- _WHAT IS EXPECTED_
Using "down" as the search string, find the matching lines below and copy them.

- _MATERIAL PROVIDED_
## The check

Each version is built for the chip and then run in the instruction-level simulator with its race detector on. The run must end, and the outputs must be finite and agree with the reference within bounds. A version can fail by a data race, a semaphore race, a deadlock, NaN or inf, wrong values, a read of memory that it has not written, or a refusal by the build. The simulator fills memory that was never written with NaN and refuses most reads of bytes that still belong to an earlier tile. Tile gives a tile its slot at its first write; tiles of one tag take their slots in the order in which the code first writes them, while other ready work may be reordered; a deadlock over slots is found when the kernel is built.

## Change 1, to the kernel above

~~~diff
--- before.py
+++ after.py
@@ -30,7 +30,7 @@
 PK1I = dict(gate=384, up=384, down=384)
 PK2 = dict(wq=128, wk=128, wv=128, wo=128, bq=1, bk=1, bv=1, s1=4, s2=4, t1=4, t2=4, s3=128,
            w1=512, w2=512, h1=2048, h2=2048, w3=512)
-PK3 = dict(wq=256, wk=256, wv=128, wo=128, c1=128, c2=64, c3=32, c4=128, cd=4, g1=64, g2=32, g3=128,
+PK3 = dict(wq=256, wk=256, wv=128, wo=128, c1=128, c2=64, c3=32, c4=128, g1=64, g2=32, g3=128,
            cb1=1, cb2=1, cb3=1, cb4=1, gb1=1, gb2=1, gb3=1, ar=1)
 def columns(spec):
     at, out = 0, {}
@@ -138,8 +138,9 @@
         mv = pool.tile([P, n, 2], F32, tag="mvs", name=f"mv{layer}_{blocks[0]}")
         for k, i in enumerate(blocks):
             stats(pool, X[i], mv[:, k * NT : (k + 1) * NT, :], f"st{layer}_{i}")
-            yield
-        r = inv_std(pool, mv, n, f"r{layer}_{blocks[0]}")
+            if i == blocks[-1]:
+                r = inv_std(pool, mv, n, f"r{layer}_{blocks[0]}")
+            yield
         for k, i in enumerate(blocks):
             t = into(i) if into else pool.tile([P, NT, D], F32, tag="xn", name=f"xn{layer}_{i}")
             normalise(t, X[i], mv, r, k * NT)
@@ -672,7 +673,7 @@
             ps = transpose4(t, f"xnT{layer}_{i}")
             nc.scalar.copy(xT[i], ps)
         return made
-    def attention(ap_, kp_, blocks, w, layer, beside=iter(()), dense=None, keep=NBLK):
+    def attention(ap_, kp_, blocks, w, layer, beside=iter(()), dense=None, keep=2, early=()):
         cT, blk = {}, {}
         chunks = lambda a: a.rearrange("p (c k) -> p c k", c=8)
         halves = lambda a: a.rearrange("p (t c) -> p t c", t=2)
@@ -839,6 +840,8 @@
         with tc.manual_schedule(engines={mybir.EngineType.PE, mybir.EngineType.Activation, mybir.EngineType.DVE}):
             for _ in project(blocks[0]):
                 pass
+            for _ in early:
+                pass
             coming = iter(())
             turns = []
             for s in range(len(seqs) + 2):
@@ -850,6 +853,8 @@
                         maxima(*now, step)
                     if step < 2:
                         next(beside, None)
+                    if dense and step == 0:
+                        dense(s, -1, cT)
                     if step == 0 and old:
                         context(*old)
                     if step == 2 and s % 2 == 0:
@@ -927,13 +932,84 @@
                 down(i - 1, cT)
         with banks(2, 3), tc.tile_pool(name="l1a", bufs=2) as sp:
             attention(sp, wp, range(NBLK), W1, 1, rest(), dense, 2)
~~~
---
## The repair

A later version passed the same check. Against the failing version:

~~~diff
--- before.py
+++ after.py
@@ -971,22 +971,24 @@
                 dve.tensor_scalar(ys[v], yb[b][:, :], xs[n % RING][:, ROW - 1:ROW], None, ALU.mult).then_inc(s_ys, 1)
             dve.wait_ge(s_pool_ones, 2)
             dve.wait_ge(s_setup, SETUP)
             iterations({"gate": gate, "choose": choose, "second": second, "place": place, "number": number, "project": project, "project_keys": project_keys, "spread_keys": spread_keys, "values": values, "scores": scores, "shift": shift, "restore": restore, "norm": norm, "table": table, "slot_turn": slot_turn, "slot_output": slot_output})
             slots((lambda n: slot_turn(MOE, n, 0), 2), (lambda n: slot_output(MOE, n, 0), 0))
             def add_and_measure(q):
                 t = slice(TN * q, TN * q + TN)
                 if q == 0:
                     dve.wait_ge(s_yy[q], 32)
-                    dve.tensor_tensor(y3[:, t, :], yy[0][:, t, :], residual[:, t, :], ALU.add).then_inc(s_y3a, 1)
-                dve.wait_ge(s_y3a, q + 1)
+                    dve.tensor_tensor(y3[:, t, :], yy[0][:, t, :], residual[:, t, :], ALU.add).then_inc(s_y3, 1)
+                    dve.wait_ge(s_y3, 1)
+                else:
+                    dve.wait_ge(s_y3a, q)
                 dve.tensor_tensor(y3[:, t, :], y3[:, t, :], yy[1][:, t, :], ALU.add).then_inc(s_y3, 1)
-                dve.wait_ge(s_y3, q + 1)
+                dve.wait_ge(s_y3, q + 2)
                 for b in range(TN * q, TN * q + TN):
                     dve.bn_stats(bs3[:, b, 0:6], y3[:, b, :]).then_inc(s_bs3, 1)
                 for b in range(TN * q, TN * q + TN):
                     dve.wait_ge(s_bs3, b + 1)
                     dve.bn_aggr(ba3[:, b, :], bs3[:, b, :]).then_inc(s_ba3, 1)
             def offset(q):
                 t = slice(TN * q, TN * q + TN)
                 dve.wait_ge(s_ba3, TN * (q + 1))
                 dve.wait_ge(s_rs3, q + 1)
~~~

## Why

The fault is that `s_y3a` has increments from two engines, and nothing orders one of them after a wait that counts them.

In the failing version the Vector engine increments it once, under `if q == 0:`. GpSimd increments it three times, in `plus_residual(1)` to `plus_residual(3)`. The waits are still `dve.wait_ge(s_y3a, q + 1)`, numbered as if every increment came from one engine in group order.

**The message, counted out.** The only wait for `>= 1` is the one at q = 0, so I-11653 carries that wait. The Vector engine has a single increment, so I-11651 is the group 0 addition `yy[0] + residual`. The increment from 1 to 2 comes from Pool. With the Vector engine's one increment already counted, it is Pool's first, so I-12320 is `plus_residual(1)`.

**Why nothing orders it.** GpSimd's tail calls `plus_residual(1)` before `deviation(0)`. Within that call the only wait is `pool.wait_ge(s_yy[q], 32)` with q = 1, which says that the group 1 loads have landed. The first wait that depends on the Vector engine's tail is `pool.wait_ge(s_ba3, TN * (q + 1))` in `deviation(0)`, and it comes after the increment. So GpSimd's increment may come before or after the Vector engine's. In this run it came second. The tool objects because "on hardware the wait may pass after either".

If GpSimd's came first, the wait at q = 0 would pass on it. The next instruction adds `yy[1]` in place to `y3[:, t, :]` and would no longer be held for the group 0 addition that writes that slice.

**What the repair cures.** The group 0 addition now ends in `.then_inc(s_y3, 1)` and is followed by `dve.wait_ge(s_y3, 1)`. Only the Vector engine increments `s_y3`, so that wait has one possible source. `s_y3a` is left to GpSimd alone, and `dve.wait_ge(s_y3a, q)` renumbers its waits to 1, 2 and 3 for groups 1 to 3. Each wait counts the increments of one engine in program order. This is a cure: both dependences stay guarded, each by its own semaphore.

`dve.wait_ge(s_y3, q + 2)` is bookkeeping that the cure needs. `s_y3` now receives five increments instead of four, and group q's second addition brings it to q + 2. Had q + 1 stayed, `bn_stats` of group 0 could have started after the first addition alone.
...
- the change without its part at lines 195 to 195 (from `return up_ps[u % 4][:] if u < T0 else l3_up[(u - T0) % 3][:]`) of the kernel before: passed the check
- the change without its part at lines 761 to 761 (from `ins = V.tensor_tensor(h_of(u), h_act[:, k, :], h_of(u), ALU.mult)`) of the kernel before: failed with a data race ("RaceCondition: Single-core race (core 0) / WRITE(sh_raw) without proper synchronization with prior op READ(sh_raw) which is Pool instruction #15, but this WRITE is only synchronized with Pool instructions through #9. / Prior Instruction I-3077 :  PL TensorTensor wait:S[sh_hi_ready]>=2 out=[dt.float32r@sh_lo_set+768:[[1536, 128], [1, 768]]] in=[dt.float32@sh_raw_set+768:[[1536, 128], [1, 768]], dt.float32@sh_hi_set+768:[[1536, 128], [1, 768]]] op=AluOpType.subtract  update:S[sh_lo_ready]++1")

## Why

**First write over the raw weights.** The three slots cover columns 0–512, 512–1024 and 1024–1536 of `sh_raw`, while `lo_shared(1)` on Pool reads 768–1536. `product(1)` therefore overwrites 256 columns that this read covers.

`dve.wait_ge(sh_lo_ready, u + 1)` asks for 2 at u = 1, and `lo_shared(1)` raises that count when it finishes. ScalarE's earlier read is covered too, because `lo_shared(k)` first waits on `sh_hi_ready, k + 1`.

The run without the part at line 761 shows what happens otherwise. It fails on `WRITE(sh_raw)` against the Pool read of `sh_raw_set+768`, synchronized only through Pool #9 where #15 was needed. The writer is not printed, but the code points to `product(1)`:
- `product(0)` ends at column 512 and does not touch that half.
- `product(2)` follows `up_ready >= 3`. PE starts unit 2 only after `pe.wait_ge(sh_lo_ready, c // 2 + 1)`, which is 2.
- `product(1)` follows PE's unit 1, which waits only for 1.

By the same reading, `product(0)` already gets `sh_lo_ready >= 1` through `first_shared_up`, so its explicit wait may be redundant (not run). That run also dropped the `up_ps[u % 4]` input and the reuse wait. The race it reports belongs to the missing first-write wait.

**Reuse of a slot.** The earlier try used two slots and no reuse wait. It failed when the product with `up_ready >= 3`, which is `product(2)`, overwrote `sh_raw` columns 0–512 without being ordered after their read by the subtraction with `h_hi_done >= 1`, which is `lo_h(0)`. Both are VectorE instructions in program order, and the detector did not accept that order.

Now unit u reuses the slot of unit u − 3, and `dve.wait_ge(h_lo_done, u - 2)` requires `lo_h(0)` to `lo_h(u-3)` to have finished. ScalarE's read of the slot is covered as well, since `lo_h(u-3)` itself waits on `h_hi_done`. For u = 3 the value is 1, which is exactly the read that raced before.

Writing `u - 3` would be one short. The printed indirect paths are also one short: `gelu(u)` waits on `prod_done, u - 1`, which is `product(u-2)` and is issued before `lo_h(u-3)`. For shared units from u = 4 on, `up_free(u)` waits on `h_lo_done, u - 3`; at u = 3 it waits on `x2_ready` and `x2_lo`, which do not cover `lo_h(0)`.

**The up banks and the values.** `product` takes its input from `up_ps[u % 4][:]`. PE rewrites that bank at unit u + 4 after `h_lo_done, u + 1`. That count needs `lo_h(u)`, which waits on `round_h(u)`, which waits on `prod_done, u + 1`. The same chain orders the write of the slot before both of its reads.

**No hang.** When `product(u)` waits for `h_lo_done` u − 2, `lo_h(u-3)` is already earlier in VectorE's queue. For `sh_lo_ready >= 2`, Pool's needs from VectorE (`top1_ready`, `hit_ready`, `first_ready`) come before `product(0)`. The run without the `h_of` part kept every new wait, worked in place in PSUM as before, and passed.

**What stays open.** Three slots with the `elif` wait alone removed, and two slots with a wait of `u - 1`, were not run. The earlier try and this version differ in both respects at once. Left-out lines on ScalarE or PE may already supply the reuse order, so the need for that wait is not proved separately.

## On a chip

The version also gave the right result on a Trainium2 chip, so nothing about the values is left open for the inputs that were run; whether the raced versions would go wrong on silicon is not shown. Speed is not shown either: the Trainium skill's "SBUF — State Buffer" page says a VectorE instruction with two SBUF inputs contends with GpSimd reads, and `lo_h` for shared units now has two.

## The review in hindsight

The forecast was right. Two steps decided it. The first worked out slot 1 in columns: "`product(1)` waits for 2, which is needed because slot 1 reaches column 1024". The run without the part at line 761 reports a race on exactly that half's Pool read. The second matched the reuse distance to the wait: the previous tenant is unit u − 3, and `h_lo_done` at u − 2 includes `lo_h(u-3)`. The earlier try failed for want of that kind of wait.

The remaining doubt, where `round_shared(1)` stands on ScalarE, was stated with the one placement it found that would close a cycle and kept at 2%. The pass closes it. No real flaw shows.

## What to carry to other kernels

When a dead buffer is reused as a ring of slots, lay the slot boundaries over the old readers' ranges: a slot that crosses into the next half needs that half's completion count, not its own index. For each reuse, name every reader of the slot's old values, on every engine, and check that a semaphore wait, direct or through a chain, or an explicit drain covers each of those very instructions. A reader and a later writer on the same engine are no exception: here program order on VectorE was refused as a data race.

- _ANSWER BELOW_
 PK1I = dict(gate=384, up=384, down=384)
                 down(i - 1, cT)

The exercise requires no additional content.